German-Austrian Formula Kite competitor, sailor and snowboarder

Alina Kornelli (born 12 May 2000) is a German and Austrian Formula Kite competitor. She has been a sailor and a snowboarder.

==Life==
Kornelli was born in Munich in 2000 with dual Austrian/German nationality. Her supportive parents are Sabine, an Austrian from Sankt Georgen an der Gusen, and her father, a German windsurfer named Dietmar "Didi" Kornelli. Her elder brother Julian Kornelli became an ice hockey player in Germany.

She was also active as a snowboarder in the Bavarian snowboard squad. In 2015 she became the German youth champion in the snowboard cross competition and later the Bavarian champion twice. She gave up snowboarding in 2017 - said she preferred water to snow because the water was better to fall on.

===Germany===
Kornelli has been kiteboarding since she was eleven years old. In 2017 she became vice- European champion in slalom at the European Championships in Gizzeria, Italy . At the 2018 Summer Youth Olympics she competed for Germany in the IKA Twin Tip Racing discipline and finished fourth.
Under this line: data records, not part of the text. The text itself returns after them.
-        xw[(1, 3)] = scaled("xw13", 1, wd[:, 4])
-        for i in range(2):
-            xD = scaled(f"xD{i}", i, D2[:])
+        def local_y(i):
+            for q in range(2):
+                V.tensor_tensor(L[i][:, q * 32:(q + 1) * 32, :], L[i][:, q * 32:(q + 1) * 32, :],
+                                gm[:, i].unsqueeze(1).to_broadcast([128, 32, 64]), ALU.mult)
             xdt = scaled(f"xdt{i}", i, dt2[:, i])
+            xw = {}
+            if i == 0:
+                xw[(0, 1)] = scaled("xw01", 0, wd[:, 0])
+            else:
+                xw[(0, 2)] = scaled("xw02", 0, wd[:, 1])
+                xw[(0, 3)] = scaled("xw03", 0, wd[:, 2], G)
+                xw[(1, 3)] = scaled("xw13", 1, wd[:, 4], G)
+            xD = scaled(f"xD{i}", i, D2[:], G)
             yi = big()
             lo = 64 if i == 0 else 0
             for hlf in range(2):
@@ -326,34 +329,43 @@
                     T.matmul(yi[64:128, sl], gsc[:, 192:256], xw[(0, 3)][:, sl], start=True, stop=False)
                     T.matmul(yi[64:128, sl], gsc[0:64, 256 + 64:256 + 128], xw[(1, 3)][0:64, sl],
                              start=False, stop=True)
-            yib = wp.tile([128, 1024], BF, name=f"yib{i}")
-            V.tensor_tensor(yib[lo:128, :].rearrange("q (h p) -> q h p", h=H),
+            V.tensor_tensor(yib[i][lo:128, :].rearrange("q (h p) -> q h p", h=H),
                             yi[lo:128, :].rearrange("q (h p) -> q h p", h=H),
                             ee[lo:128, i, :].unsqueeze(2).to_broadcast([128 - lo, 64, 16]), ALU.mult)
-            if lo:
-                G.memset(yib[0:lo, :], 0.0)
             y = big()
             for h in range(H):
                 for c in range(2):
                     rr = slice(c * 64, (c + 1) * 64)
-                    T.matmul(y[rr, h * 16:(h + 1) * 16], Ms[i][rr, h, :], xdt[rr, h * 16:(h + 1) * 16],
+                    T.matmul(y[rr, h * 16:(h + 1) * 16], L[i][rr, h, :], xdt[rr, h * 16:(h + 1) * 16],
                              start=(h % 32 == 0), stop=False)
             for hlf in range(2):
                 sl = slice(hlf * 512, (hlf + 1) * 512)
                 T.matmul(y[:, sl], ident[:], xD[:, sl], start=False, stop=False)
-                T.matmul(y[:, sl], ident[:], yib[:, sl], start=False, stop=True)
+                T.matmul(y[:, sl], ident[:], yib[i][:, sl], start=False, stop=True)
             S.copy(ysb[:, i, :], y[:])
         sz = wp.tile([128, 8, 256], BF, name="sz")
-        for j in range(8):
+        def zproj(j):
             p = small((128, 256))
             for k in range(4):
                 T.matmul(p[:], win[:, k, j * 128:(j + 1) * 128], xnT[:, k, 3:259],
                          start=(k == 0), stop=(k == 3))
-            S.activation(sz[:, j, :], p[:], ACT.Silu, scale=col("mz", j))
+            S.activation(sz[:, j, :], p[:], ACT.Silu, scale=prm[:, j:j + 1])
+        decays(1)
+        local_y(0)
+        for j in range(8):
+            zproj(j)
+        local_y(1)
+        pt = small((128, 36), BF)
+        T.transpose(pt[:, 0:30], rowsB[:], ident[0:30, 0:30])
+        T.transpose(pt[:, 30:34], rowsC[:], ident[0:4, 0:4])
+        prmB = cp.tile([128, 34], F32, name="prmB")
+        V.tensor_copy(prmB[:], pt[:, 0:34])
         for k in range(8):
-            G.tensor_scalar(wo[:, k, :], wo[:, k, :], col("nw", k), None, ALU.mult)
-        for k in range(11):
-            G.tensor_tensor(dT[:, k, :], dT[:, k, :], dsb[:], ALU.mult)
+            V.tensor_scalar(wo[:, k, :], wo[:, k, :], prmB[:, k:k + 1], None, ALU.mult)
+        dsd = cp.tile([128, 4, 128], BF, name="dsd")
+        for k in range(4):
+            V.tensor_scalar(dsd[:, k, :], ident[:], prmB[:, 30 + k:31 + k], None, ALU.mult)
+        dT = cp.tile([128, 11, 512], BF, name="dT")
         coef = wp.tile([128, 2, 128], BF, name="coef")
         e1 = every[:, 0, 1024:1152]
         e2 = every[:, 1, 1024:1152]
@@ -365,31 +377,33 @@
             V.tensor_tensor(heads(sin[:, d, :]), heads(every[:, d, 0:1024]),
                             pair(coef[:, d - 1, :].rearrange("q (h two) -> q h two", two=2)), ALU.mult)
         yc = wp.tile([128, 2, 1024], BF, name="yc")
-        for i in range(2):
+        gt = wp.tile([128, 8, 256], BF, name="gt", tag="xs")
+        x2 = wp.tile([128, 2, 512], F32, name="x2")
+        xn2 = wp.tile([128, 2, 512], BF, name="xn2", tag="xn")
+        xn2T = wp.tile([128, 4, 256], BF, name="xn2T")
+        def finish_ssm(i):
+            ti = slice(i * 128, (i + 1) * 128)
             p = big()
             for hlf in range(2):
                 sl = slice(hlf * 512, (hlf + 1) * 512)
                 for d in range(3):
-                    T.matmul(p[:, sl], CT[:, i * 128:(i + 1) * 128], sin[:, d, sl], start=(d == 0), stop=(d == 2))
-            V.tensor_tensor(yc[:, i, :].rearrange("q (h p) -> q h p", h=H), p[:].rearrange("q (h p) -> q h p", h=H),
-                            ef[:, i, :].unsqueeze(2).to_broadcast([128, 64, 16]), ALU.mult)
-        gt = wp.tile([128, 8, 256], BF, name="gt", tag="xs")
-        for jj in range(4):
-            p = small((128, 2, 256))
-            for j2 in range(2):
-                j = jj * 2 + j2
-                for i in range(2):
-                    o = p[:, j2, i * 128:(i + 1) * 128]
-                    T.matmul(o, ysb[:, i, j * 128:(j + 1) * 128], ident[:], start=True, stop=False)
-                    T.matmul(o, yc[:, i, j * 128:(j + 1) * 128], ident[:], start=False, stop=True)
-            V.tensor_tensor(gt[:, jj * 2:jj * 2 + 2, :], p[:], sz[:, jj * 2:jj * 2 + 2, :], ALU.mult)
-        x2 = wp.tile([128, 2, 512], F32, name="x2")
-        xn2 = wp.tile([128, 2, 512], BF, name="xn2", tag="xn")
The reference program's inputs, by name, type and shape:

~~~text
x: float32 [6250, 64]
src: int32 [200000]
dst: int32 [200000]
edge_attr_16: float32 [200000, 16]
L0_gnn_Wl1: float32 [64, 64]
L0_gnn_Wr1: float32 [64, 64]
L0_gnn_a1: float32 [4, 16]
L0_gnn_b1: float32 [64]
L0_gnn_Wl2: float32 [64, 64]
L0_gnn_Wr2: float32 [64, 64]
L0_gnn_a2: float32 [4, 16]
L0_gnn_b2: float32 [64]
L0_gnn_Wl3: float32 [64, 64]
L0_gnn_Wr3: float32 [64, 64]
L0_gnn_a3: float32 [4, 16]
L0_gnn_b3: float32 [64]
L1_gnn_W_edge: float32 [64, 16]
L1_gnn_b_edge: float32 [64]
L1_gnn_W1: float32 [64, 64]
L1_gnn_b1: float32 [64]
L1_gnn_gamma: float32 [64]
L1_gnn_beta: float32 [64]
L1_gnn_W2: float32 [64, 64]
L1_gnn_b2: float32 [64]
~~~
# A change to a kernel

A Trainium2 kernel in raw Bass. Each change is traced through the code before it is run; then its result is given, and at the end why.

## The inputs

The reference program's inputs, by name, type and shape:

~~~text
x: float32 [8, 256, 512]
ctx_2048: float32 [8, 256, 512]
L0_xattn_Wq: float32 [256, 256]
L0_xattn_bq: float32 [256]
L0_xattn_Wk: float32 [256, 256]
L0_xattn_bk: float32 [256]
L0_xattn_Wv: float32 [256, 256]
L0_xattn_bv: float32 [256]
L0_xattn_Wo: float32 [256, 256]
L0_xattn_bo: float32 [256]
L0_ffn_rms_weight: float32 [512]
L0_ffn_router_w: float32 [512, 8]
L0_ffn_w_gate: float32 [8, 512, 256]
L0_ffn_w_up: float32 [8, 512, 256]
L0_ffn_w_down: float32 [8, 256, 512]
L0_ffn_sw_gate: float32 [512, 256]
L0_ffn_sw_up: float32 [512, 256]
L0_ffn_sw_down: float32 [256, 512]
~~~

In 2019 she was living in Reichersbeurer. she won the overall slalom at the Kitesurf Masters and became German champion, and she won bronze in freestyle and surprised herself with another in Formula Kite racing.

===Austria===
In 2021 she changed her allegiance to the Austrian Sailing Association. In 2023, she became a member of the Kammersee Sailing Club with her sailing based on Lake Attersee. In September 2023, she finished sixth at the European Championships off Portsmouth in England. At the Olympic Last Chance Regatta at the end of April 2024 off Hyères in France she qualified to take part in the 2024 Summer Olympics in Paris. The last five places were awarded at the Last Chance Regatta to the Swiss surfer Elena Lengwiler, Julia Damasiewicz of Poland, the Turkish Derin Atakan, Mafalda Pires de Lima of Portugal and Kornelli.

In the World Championship in Hyère, her sailing was at times competitive, but inconsistency gave her a position of 17th. Kornelli was chosen as the 2024 Austrian Olympic competitor.